The Blind Spot in the War on Birthright Citizenship

Politicians love a constitutional crisis. It keeps the donations flowing and the base angry.

When a Republican senator steps up to back a plan to end birthright citizenship via executive order, the political class executes a perfectly choreographed dance. The right yells about sovereignty and "birth tourism." The left shrieks about fascism and the sacred text of the Fourteenth Amendment. Both sides are fundamentally wrong, and both are playing a game of constitutional chicken with an engine that has kept the American economy alive for over a century.

This is not a debate about immigration. It is a debate about whether the United States wants to actively engineer its own decline.

The lazy consensus on this issue is staggering. Conservatism, once the defender of free-market pragmatism and constitutional stability, has embraced a radical theory that would turn the U.S. into a European-style demographic graveyard.

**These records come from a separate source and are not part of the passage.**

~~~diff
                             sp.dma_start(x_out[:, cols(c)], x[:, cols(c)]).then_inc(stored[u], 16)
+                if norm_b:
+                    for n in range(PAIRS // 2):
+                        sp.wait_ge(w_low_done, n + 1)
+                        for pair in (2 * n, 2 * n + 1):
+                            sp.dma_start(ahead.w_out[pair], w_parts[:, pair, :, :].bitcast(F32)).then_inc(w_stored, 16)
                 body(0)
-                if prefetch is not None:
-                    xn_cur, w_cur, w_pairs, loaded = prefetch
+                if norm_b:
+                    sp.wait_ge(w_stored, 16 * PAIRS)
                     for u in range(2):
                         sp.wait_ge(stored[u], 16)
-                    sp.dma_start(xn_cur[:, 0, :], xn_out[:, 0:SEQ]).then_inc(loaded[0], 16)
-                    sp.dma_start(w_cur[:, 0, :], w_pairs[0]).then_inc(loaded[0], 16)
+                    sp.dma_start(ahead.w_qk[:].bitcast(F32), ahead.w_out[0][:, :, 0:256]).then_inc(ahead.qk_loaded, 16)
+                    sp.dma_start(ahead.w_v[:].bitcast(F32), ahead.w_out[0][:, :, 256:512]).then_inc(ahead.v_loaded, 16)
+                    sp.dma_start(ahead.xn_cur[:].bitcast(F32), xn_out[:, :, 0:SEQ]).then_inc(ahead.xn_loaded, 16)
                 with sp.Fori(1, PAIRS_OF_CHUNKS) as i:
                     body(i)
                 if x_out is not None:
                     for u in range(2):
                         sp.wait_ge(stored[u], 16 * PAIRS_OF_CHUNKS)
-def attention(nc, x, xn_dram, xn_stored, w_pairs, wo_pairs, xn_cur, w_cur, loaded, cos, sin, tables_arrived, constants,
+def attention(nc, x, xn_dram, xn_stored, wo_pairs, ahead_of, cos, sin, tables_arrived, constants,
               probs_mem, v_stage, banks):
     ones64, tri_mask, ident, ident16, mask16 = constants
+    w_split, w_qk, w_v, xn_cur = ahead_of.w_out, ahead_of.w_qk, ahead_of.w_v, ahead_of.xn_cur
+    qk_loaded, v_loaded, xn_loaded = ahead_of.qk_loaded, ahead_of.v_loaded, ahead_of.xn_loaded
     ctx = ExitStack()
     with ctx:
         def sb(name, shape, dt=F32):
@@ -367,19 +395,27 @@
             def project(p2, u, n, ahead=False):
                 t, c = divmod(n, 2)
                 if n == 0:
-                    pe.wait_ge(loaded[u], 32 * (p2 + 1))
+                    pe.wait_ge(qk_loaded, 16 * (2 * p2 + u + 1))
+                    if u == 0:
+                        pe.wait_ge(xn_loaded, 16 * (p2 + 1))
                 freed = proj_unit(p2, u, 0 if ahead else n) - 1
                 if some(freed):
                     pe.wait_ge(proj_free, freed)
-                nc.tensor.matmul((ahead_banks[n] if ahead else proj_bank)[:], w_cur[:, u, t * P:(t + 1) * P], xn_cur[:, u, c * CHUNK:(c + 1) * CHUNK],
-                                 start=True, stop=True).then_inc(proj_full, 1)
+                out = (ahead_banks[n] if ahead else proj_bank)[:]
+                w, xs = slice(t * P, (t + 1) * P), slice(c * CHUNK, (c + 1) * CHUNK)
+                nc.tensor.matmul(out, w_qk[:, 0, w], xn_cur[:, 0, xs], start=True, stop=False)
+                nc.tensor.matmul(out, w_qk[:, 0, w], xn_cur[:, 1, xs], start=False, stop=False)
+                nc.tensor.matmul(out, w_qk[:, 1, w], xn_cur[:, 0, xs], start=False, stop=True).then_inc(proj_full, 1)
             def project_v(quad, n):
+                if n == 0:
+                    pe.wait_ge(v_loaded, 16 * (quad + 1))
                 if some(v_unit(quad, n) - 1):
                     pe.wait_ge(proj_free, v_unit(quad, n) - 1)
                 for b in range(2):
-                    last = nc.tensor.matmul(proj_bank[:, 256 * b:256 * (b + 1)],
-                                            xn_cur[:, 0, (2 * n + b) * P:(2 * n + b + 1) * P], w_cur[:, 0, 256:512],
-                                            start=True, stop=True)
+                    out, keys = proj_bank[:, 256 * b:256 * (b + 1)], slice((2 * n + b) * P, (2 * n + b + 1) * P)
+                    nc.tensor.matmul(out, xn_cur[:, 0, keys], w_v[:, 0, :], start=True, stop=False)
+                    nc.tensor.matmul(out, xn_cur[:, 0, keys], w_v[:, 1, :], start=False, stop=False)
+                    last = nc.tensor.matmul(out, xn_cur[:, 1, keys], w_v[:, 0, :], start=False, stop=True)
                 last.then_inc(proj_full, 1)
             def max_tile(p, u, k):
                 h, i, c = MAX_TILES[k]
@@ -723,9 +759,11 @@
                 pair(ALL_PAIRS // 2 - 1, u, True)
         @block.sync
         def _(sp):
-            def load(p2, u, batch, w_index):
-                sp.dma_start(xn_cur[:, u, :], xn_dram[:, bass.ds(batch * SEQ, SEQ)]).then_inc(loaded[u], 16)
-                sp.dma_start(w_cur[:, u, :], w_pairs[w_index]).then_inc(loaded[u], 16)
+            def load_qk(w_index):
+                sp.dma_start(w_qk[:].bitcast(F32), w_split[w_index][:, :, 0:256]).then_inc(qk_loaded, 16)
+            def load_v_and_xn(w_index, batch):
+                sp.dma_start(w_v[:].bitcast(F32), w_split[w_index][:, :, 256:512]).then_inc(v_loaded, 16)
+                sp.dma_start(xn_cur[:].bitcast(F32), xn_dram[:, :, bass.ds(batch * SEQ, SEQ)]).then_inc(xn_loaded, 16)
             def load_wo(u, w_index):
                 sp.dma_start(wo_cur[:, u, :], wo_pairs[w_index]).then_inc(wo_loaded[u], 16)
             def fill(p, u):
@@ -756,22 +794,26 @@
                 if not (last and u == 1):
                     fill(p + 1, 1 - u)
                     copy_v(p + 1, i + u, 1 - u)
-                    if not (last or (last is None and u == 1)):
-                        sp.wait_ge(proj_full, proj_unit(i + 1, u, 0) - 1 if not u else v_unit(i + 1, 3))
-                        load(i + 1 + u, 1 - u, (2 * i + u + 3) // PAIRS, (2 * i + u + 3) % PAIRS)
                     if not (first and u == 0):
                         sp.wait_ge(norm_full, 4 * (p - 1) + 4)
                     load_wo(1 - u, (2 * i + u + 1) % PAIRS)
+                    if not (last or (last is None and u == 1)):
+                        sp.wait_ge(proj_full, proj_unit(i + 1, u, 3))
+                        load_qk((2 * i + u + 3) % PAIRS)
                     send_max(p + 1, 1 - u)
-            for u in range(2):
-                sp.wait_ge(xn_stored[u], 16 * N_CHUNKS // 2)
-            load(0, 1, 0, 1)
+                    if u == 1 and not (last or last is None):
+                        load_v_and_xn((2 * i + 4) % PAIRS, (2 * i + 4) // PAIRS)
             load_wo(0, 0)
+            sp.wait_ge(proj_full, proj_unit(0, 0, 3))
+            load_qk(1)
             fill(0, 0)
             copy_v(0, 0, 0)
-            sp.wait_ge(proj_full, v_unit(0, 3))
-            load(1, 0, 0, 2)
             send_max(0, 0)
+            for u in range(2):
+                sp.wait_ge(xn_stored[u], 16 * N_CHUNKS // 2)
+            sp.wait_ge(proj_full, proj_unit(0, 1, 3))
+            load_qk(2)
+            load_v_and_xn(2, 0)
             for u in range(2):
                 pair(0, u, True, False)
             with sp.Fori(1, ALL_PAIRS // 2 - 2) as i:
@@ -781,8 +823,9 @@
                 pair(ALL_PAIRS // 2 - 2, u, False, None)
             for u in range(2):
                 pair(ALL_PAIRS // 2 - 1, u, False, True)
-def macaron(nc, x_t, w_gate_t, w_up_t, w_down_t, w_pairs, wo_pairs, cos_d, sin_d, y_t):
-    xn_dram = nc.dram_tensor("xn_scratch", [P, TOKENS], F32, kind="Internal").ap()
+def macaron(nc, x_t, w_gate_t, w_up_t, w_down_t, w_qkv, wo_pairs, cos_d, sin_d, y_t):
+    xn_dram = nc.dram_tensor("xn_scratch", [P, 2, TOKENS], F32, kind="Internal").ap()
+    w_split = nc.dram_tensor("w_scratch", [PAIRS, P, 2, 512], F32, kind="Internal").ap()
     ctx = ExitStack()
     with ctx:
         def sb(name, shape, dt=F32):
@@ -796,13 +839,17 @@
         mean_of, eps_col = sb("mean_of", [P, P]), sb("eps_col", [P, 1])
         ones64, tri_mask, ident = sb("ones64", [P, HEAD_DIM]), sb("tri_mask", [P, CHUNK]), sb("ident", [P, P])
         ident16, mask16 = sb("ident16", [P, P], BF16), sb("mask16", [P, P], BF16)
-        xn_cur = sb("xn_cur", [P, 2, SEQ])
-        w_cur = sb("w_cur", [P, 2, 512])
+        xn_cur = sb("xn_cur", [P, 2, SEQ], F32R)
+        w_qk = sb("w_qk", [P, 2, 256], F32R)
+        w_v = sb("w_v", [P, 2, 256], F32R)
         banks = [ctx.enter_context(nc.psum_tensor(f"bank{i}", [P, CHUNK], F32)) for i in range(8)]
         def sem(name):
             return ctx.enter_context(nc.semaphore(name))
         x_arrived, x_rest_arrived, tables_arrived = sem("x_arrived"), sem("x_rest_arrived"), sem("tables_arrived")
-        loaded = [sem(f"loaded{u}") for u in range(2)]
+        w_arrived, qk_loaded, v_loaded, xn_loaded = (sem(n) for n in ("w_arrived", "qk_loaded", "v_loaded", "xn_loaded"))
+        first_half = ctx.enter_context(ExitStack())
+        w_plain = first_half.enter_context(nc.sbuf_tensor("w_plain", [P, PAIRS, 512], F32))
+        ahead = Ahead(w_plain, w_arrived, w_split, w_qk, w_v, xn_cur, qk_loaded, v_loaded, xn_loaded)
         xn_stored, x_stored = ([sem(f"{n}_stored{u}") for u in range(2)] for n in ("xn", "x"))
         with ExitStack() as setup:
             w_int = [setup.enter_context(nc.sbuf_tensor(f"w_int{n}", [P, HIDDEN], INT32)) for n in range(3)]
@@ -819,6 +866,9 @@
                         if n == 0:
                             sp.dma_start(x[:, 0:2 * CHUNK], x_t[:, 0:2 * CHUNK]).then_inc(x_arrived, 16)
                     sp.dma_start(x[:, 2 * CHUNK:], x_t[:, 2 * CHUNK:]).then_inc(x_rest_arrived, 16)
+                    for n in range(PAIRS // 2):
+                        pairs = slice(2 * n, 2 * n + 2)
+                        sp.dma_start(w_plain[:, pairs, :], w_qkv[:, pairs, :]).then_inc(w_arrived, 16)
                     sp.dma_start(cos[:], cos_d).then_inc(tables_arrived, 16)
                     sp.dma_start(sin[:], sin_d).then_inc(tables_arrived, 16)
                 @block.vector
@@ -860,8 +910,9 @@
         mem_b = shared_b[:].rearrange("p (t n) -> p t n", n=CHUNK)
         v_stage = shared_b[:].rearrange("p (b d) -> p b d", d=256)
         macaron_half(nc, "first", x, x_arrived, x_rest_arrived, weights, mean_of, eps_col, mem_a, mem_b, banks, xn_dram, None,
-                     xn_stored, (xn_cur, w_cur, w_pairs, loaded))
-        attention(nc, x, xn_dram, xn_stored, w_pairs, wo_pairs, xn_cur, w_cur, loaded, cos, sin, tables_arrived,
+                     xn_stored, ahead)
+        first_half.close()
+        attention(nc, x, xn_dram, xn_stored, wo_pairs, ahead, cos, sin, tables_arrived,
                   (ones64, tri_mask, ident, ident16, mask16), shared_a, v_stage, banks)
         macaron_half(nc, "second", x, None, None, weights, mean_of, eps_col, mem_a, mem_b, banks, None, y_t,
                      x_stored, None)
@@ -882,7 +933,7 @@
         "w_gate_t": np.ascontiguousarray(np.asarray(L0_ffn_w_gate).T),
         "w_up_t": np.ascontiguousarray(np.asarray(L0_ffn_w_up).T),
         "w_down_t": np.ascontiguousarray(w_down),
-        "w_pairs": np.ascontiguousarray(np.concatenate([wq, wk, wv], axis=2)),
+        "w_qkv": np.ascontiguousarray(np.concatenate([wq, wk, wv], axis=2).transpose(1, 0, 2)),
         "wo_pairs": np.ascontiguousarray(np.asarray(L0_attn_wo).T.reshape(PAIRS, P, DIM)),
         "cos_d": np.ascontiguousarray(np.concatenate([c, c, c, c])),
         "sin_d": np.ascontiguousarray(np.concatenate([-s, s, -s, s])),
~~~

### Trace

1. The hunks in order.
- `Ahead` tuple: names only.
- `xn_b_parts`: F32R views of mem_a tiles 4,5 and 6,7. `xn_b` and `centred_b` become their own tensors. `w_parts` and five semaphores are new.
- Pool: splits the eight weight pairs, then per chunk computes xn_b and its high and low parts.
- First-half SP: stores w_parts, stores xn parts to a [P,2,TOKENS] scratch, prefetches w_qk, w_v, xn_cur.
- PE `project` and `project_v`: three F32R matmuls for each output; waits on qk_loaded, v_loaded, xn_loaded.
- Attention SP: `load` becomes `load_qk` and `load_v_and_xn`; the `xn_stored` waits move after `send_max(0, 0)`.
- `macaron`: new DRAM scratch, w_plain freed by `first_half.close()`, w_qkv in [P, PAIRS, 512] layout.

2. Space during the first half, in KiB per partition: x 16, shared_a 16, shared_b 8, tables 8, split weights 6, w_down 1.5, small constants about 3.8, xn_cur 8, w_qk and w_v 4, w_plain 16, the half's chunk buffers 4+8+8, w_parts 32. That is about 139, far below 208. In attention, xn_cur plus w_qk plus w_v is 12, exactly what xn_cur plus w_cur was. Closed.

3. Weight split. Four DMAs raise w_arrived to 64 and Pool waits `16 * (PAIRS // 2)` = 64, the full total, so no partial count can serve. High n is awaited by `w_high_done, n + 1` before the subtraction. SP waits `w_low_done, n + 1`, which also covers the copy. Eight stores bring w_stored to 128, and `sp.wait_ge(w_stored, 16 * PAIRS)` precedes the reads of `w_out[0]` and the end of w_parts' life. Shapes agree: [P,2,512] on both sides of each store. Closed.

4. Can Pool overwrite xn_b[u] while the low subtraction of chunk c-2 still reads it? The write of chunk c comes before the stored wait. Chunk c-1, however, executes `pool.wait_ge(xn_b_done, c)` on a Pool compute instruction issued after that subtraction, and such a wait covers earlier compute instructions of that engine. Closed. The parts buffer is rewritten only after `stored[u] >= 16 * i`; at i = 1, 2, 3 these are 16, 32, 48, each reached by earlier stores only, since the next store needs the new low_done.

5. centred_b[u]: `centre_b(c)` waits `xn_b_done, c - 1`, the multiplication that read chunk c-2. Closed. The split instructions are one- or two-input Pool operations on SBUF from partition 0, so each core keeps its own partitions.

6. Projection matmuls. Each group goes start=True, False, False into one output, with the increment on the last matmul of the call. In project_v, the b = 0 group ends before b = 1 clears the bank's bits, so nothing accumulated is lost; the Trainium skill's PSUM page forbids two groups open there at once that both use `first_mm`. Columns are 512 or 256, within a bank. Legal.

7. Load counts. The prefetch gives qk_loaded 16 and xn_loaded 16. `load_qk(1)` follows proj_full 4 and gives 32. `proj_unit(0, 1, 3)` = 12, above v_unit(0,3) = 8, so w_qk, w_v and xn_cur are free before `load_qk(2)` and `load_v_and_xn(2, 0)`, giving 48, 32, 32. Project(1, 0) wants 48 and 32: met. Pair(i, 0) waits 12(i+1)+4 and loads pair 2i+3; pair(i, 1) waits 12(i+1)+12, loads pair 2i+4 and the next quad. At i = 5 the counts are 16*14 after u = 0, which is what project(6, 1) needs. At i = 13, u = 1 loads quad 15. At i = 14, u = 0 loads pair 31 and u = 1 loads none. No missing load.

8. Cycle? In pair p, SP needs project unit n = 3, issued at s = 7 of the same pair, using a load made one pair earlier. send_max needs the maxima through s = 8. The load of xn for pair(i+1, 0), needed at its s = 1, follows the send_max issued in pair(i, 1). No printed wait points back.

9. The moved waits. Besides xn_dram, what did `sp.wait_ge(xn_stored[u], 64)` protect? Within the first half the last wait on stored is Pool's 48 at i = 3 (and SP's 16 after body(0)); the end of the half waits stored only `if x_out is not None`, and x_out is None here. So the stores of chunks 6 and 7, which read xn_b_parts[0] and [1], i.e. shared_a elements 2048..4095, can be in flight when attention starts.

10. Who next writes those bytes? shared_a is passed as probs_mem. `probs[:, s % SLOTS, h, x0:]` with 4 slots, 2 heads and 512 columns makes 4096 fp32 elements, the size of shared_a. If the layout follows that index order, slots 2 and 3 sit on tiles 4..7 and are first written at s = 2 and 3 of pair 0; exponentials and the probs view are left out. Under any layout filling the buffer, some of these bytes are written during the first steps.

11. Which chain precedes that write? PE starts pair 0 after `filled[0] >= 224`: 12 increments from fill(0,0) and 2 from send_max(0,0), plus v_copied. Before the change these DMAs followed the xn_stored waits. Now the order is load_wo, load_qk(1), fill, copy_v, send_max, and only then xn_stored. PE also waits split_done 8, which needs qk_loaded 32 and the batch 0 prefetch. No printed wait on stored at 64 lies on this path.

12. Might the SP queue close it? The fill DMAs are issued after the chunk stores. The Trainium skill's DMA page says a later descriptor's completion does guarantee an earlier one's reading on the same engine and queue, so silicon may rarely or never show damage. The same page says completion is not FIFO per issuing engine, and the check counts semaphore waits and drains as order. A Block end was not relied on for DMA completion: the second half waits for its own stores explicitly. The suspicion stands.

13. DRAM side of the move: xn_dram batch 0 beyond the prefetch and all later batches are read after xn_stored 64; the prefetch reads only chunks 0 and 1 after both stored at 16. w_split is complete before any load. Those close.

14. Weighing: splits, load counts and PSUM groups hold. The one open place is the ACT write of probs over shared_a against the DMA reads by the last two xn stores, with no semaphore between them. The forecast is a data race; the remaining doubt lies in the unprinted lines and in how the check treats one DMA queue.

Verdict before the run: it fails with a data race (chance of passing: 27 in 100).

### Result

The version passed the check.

Progressivism, meanwhile, defends birthright citizenship using sentimental platitudes while completely ignoring the hard-nosed, transactional utility that makes the system work.

Let’s strip away the campaign trail rhetoric and look at the actual machinery of the law, the market, and history.


The Executive Order Bluff

The idea that a president can end birthright citizenship with the stroke of a pen is a legal fantasy designed for fundraising emails.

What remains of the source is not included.